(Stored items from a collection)
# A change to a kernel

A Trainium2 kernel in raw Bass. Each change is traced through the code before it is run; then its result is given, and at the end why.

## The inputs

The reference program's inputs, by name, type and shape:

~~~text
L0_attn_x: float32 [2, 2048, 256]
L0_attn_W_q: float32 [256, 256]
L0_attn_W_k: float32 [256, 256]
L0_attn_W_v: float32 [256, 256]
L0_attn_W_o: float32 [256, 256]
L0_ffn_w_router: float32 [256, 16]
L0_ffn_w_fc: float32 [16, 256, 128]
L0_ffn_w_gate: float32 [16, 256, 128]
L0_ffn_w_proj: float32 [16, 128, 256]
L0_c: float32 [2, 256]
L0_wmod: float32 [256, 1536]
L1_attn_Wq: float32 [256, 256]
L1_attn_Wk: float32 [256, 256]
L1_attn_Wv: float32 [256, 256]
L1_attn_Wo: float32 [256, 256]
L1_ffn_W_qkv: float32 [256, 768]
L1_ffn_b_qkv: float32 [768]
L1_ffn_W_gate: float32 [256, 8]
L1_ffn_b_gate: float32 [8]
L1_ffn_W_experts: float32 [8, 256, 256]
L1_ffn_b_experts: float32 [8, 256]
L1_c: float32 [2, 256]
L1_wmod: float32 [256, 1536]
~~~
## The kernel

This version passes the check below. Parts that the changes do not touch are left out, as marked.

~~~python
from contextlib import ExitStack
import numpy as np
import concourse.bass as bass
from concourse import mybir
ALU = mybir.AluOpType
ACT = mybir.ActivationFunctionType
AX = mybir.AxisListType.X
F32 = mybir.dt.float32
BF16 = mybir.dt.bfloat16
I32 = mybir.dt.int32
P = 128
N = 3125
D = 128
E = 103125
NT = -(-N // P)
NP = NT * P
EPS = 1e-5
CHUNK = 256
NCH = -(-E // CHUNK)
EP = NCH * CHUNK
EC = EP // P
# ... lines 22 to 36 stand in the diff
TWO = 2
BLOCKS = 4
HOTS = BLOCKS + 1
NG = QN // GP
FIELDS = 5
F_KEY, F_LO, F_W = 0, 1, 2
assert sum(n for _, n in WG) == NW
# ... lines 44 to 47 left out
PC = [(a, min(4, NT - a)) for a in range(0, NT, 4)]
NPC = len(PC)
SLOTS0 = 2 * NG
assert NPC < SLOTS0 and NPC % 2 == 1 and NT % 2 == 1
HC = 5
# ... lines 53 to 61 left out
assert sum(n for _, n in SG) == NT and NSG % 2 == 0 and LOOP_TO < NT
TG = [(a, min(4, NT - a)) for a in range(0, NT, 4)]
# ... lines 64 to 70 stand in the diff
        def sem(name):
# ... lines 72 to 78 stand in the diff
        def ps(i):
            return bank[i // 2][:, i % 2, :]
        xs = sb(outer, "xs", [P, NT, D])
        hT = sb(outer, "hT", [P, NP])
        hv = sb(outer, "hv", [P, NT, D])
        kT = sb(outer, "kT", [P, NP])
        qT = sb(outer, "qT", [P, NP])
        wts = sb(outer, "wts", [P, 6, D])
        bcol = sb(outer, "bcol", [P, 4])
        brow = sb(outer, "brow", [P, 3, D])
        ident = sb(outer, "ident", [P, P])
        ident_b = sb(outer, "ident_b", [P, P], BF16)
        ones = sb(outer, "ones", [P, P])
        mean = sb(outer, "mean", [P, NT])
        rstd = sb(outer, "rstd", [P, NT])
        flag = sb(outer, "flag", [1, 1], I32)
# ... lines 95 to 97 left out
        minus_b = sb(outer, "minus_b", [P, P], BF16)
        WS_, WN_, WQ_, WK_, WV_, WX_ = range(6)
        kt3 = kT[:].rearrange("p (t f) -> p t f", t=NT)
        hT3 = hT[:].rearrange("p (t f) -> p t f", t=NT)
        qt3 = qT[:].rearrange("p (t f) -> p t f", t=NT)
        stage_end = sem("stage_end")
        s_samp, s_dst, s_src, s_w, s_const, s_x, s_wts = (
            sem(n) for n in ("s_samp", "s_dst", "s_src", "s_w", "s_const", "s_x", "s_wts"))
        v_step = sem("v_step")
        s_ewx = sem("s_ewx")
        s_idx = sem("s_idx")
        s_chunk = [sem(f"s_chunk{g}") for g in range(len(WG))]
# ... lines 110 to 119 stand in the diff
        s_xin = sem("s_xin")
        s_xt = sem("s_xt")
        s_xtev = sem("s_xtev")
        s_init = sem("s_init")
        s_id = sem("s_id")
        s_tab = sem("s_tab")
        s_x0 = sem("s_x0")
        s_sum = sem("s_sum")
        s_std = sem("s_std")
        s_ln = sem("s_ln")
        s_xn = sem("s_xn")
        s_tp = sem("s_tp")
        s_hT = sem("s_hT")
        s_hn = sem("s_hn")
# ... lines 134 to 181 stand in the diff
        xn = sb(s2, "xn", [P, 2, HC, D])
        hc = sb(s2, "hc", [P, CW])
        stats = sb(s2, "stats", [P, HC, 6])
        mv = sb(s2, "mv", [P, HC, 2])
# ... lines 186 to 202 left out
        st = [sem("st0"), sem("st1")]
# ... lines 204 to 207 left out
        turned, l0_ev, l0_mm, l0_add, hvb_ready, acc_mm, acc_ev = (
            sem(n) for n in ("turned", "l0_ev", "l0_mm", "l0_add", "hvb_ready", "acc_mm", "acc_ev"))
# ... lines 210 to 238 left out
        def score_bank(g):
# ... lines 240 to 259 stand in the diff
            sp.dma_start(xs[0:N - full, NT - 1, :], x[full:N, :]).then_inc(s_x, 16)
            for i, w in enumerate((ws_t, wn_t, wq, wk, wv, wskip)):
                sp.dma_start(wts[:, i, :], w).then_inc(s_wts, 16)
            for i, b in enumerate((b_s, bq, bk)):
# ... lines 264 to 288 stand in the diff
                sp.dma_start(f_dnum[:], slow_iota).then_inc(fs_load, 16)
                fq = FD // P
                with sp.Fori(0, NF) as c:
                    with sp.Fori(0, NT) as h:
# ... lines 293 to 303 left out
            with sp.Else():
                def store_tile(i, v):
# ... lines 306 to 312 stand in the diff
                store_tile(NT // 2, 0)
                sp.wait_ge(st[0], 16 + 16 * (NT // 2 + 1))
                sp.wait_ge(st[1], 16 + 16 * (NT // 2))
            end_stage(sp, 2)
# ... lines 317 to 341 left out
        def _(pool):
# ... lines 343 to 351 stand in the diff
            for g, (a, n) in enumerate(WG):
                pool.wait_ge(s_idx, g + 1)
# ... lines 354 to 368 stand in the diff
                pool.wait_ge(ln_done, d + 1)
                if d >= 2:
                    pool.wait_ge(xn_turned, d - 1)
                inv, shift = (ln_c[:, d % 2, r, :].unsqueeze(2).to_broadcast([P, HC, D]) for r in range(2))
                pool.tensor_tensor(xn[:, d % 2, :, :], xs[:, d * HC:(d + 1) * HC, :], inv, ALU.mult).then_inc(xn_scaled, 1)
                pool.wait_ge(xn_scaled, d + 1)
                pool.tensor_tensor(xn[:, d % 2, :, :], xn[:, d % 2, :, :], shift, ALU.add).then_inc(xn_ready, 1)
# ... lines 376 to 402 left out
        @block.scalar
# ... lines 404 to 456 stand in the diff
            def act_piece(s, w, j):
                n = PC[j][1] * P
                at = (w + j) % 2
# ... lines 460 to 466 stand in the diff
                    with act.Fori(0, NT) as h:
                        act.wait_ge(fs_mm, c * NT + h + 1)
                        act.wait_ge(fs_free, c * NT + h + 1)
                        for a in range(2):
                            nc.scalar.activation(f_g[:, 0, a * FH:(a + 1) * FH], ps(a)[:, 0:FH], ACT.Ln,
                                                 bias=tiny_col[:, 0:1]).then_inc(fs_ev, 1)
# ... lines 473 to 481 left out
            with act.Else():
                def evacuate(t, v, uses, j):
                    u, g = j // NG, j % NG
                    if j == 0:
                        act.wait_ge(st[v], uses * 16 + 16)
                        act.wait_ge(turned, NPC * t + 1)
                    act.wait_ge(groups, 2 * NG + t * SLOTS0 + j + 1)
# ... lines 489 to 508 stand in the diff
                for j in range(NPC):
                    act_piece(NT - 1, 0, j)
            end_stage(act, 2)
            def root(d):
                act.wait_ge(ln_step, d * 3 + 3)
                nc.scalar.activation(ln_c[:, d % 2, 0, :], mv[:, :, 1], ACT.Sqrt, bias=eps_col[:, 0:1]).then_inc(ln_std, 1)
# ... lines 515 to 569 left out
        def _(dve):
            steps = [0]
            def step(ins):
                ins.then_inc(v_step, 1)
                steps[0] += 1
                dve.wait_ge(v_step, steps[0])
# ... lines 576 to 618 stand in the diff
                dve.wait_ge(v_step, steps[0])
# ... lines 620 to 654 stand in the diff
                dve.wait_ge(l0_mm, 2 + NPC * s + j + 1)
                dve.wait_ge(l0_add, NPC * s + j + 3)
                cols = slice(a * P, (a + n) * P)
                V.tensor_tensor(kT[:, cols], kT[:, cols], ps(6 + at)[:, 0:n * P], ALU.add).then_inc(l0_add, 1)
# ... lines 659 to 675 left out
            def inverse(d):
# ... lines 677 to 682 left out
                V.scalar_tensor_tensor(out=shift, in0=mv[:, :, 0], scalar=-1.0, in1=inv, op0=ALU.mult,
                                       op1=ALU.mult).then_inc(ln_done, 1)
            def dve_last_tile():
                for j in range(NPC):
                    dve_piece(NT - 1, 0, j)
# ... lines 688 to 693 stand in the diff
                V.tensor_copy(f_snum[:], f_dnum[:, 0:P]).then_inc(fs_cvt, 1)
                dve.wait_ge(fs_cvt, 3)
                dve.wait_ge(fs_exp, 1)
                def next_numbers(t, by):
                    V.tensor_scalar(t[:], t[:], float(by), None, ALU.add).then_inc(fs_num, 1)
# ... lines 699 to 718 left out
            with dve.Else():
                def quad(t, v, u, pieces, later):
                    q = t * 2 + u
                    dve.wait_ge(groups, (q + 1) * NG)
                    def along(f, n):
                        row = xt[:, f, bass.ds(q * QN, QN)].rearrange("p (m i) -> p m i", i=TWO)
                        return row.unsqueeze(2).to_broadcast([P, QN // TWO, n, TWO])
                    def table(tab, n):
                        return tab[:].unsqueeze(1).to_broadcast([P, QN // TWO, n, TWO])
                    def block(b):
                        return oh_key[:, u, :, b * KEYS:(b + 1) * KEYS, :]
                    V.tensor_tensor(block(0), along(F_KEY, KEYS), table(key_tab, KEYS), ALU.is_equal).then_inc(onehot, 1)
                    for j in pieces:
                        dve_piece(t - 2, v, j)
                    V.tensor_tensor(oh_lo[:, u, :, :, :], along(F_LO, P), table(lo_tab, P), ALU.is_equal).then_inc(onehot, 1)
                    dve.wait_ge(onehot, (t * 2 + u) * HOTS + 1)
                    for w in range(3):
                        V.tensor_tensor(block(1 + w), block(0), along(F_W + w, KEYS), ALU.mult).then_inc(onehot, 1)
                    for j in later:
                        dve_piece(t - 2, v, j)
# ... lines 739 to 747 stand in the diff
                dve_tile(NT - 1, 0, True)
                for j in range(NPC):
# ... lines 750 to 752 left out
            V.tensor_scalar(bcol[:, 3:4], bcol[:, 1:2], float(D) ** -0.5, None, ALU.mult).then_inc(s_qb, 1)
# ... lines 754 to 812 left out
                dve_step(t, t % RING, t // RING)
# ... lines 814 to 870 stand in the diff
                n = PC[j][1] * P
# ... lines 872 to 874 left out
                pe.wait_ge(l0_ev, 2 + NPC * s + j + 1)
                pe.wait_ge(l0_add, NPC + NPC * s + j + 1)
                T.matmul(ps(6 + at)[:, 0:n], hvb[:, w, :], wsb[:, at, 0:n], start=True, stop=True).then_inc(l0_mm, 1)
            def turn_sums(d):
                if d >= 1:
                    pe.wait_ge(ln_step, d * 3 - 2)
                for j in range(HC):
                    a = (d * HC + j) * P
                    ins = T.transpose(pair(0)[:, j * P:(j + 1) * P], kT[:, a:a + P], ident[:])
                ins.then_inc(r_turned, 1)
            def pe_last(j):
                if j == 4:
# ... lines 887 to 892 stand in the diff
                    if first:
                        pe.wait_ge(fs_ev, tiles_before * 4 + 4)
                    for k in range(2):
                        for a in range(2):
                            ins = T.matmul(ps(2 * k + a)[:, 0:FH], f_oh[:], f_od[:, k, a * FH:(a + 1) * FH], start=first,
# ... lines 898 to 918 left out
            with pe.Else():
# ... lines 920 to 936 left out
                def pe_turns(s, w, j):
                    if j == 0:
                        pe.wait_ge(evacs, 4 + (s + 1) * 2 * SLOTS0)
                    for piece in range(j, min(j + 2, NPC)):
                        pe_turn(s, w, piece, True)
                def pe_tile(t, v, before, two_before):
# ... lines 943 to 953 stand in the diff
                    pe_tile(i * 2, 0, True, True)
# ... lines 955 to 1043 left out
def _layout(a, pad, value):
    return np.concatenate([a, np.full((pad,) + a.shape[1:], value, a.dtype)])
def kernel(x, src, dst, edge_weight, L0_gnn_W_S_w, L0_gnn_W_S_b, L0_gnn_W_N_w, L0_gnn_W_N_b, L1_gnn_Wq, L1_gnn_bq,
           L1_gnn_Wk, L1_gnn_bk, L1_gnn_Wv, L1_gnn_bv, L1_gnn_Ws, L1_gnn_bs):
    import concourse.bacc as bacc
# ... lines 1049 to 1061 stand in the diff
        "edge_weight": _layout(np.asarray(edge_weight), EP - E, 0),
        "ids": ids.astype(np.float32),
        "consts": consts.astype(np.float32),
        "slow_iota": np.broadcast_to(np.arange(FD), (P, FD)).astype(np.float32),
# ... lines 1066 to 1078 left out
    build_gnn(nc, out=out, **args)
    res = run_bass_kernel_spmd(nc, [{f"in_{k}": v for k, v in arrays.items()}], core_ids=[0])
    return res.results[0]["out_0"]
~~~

REQUIRED ACTION: Print exactly the lines above from the one with "PC = [(a, min(4, NT" to the one with "TG = [(a, min(4, NT", including both.

PROBLEM SOLUTION:
PC = [(a, min(4, NT - a)) for a in range(0, NT, 4)]
NPC = len(PC)
SLOTS0 = 2 * NG
assert NPC < SLOTS0 and NPC % 2 == 1 and NT % 2 == 1
HC = 5
# ... lines 53 to 61 left out
assert sum(n for _, n in SG) == NT and NSG % 2 == 0 and LOOP_TO < NT
TG = [(a, min(4, NT - a)) for a in range(0, NT, 4)]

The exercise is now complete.